Pacer has extended its ETF offering by bolting on an actively managed floating rate ETF acquired from global investment manager Pacific Asset Management.
The Pacer Pacific Asset Floating Rate High Income ETF (FLRT US) is listed on NYSE Arca and has nearly $40 million in assets under management.
The fund has been renamed from the Pacific Global Senior Loan ETF, an ETF that was itself created by re-organizing the AdvisorShares’ Pacific Asset Enhanced Floating Rate ETF in January 2020.
Pacific Asset Management, in its new role as sub-adviser, will continue to manage the ETF’s portfolio using an expanded investment mandate.

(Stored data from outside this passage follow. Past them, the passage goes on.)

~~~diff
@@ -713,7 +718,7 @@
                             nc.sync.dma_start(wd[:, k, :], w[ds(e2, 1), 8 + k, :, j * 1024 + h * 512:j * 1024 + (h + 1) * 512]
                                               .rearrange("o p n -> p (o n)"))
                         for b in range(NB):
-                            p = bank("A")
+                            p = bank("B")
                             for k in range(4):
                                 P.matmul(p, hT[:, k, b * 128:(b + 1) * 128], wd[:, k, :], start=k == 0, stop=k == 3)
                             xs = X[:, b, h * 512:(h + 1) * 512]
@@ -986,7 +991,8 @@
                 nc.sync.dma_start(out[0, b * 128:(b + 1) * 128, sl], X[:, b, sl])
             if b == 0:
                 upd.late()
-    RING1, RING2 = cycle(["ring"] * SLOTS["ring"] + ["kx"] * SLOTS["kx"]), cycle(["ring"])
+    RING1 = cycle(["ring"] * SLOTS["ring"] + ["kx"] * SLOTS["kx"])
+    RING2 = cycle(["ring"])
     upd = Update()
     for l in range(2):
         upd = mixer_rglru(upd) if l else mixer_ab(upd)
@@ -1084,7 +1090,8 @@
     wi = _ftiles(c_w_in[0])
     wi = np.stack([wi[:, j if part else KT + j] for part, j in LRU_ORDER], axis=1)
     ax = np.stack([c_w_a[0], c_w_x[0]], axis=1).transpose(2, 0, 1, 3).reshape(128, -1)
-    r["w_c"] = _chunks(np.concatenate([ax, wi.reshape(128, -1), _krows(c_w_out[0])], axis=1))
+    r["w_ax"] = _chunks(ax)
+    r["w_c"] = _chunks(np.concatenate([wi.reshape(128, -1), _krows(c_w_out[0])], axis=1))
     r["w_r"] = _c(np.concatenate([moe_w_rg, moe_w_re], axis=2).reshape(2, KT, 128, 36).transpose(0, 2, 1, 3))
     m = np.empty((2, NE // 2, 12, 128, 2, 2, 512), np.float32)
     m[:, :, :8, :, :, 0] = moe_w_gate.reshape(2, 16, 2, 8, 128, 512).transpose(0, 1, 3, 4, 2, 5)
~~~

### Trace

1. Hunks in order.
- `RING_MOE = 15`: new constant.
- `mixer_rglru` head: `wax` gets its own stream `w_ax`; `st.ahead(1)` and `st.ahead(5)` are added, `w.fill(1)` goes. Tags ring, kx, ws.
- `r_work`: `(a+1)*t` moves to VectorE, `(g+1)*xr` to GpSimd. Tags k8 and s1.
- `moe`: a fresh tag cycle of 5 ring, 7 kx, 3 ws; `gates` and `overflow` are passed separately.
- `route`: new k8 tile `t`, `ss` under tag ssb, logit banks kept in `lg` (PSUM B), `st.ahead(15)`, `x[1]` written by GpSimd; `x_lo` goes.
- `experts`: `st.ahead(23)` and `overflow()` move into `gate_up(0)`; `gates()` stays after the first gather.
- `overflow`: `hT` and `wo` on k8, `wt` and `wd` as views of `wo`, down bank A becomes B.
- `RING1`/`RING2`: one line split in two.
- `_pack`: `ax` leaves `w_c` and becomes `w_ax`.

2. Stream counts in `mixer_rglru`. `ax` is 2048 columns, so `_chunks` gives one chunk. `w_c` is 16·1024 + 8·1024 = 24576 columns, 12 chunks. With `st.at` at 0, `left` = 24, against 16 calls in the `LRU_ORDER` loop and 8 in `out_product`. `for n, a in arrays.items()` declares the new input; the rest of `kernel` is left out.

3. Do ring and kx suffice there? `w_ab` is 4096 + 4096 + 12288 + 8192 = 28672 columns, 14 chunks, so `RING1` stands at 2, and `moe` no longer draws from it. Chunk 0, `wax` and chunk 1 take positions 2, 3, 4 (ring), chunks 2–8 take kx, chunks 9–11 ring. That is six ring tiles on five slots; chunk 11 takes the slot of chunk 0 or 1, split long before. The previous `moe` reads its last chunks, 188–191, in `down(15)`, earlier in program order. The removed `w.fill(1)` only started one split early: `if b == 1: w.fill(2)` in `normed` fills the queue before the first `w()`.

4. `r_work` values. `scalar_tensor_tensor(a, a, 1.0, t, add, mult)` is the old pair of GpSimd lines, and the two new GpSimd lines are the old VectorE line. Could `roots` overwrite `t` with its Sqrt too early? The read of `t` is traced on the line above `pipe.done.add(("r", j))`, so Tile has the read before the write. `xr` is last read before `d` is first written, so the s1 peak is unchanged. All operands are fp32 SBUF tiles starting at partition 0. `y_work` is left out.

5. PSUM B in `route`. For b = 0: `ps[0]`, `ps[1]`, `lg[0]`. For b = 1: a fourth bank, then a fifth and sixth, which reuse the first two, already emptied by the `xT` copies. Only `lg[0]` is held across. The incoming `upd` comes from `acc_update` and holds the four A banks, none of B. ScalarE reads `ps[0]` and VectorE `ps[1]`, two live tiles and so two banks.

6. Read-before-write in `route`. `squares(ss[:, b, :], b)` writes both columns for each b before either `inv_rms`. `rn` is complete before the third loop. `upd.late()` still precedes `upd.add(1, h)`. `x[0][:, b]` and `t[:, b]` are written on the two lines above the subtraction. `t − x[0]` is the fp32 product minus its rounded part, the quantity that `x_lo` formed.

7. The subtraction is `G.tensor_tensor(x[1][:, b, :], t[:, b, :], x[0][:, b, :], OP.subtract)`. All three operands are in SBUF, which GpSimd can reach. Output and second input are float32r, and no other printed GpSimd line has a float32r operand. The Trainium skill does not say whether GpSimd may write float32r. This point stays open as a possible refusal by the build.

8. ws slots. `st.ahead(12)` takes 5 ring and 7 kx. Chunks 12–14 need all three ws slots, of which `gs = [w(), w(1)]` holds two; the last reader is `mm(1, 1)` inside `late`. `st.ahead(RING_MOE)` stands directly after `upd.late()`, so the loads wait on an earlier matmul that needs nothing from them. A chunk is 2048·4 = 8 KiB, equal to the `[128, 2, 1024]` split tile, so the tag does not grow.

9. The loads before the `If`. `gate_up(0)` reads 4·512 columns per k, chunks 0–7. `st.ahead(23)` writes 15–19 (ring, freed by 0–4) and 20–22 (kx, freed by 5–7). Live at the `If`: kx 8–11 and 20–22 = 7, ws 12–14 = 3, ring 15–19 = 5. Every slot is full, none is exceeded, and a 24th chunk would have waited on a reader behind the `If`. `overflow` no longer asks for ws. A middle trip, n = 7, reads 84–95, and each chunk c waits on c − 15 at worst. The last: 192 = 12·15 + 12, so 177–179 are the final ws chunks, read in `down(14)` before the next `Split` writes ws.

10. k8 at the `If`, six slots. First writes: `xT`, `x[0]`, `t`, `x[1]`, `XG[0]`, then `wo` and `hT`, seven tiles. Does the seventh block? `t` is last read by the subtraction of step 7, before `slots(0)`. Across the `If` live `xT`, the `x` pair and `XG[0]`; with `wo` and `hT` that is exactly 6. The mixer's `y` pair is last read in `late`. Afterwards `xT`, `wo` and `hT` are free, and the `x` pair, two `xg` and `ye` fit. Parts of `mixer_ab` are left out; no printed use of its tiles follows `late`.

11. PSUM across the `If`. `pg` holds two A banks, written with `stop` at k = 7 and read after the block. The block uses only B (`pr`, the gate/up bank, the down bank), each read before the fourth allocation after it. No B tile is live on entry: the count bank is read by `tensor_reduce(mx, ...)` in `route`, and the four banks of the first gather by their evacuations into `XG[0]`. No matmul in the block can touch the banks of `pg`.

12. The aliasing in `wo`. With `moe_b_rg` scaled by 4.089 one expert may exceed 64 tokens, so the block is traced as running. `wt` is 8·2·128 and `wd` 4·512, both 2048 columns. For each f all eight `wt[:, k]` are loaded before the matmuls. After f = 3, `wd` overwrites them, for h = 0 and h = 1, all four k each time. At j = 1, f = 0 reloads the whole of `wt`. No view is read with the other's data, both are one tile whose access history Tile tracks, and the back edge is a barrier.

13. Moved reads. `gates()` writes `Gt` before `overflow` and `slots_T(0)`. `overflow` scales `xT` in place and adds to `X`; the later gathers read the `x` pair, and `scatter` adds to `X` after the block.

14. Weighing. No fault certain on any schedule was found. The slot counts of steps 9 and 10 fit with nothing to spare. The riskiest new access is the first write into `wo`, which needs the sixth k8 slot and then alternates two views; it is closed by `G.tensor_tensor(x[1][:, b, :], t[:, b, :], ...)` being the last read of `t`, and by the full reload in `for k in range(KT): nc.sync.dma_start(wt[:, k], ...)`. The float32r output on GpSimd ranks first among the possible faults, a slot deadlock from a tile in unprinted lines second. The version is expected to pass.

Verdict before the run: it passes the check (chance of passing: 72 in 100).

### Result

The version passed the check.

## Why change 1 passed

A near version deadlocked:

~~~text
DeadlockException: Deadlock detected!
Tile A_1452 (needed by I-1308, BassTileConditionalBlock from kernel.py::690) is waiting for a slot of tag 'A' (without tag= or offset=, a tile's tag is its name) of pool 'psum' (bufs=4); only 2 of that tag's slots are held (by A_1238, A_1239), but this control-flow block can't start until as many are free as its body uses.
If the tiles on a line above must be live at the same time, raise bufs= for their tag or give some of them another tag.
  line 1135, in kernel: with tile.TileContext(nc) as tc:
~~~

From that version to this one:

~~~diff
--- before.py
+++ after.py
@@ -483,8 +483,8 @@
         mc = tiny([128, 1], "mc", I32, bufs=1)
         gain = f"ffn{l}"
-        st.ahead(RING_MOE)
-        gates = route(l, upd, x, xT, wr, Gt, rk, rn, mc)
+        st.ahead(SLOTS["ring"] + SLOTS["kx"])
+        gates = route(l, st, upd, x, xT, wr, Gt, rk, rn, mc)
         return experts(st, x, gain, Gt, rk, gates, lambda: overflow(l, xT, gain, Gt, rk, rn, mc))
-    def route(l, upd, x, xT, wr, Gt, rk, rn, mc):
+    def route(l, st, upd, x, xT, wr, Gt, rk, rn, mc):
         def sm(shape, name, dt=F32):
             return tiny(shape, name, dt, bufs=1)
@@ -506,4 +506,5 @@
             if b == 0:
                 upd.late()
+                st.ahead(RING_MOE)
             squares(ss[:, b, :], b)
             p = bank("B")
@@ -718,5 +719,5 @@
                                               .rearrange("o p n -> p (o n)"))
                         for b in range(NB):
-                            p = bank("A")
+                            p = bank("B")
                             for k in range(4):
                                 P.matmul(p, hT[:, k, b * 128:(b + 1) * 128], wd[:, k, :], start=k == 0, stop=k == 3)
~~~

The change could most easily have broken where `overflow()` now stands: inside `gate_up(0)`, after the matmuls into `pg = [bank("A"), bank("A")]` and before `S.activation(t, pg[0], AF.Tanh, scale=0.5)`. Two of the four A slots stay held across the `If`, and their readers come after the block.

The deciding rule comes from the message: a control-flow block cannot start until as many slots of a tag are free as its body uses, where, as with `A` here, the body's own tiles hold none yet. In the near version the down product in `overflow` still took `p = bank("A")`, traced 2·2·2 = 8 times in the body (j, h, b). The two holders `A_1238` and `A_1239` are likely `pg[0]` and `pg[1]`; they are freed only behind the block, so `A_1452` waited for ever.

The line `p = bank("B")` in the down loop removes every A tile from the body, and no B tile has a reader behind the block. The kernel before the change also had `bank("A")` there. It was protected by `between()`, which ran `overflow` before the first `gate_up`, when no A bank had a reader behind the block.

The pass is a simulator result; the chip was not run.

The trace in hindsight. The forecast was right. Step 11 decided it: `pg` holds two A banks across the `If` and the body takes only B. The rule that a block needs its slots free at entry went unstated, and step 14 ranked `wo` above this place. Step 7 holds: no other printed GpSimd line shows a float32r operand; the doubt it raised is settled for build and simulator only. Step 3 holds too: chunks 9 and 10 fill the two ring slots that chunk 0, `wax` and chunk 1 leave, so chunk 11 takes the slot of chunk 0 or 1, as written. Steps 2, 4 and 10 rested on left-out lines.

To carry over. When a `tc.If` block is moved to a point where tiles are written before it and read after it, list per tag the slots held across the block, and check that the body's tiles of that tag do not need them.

The fund previously invested exclusively in secured and unsecured senior loans issued in US dollars by non-investment-grade companies globally.
Senior loans are made by financial institutions to companies that are generally considered to have low credit quality. They have greater seniority in the issuer’s capital structure, taking priority over other unsecured or otherwise more junior debt.
The fund will now also invest in other adjustable-rate securities including applicable collateralized loan obligations, high-yield bonds, asset-backed securities, and commercial mortgage-backed securities.
The fund may appeal to yield-hungry investors who are concerned about duration risk. Its 30-day SEC yield is currently 3.00%, and its effective duration is just 0.54 years.
It comes with a reduced expense ratio of 0.60%, down from its original price tag of 0.68%.
Sean O’Hara, President of Pacer ETFs Distributors, said: “Through the addition of FLRT, we hope to provide a unique fixed income strategy to advisors who are seeking an attractive solution in a yield-starved environment, especially one designed for a rising-rate world.”
Joe Thomson, Founder and President of Pacer Financial, added: “We are pleased to work with Pacific Asset Management to enhance the fund’s strategy and deliver a unique ETF to a wider audience of advisors and investors.”